Komisi I DPRA juga meminta Satker bentukan Presiden RI dan Komnas HAM untuk mengumumkan penyelesaian tiga perkara pelanggaran HAM masa lalu di Aceh, seperti yang telah diumumkan Presiden RI Jokowi. “Agar tidak muncul salah tafsir di lapangan,” kata Iskandar Usman.
Selain itu, Iskandar Usman Alfarlaky juga mengaku bingung dengan nasib penyelesaian pelanggaran HAM berat masa lalu di Aceh.
“Kondisi ini yang menjadi beban bagi kita, ini yang harus kita cari jalan keluar dan perlu kita duduk bersama,” kata Iskandar lagi.
Hal serupa juga diakui Anggota Komisi I DPR Aceh Irawan Abdullah. Meskipun demikian, dia berharap semua pihak dapat mengambil niat baik dari Presiden RI usai mengeluarkan pengakuan terhadap pelanggaran HAM berat masa lalu di Aceh.

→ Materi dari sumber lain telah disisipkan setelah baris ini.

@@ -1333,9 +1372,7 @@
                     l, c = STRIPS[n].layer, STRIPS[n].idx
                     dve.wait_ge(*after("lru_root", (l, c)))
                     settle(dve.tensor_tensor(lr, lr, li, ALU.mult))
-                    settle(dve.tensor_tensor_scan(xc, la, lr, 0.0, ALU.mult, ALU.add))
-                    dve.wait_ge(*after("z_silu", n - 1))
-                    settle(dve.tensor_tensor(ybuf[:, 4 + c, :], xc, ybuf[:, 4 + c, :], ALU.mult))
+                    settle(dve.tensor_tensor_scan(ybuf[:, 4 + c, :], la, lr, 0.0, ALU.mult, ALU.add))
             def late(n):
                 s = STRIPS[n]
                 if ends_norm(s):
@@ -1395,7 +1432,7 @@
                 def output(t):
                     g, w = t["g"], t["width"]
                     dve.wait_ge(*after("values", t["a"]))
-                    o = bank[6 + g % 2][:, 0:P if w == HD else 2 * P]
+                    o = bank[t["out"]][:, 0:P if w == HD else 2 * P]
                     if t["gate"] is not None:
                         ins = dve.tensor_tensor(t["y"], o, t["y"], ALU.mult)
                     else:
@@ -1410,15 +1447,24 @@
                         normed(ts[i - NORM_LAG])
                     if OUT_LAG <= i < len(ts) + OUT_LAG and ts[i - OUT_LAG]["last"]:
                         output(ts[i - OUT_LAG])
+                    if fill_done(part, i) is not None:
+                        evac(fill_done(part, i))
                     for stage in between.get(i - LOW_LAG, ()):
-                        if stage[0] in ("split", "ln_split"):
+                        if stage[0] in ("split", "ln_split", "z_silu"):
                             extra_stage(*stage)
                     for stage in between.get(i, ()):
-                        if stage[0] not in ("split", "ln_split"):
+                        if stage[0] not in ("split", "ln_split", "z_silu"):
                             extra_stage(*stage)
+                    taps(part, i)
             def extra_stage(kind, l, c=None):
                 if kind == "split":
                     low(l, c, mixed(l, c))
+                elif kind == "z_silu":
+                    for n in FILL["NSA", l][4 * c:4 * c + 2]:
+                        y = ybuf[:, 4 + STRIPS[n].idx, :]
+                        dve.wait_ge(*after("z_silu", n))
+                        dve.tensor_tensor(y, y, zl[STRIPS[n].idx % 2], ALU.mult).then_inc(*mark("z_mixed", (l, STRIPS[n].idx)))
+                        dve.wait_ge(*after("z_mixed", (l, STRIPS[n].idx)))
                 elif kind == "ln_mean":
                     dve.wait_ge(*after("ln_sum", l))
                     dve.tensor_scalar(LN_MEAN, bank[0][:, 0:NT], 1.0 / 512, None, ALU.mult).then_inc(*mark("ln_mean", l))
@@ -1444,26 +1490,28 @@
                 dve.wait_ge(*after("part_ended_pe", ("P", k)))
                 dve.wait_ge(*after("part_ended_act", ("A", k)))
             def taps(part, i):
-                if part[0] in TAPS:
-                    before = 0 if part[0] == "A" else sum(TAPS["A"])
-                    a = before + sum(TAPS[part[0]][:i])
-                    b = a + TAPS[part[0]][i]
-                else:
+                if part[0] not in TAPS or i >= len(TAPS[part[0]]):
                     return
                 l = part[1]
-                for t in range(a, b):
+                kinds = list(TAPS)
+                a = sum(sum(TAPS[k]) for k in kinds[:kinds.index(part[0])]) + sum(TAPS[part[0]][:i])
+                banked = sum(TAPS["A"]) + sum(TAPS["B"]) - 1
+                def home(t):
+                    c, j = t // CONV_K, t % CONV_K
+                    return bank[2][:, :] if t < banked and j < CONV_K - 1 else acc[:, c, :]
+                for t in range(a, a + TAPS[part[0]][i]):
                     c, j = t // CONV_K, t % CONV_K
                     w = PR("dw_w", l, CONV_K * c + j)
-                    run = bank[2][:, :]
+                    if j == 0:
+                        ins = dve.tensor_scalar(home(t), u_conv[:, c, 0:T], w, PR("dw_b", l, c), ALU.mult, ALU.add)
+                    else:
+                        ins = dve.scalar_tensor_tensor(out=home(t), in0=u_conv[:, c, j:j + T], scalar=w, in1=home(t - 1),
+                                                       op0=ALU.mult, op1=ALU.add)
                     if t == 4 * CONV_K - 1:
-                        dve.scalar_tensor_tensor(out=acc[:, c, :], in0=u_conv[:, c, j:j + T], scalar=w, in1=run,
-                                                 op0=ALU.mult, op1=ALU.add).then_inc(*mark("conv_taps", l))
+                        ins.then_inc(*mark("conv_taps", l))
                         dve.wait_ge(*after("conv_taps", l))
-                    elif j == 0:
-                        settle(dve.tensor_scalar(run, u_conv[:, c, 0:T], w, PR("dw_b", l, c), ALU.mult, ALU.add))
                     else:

Irawan juga berharap dalam penyelesaian kasus pelanggaran HAM masa lalu di Aceh tidak turut menimbulkan polemik di daerah. Dia juga mengaku khawatir banyak persoalan-persoalan yang akan timbul dalam penyelesaian kasus pelanggaran HAM di Aceh.
“Jangan timbul harapan dari masyarakat, kemudian timbul persoalan lagi,” kata Irawan.
Sementara terkait penyelesaian pelanggaran HAM masa lalu, Irawan Abdullah turut menyontohkan beberapa kasus yang dialami DPRA. Dia bahkan menyentil nasib Qanun Bendera Aceh dan Qanun Keluarga yang telah disahkan DPRA, akan tetapi hingga saat ini belum mendapat nomor registrasi dari Kemendagri sehingga tidak bisa dilaksanakan di Aceh.
“Kita harus optimis menatap ke depan, untuk kita selesaikan apa yang bisa kita selesaikan,” kata Irawan.
Dalam rapat tersebut, Otto yang turut terlibat dalam Tim PP HAM bentukan Presiden RI ikut menceritakan pengalamannya saat mengumpulkan data-data pengakuan korban pelanggaran HAM berat masa lalu.
Dia menceritakan turut mengalami guncangan psikologi ketika mendengar cerita-cerita korban pelanggaran HAM berat di Indonesia.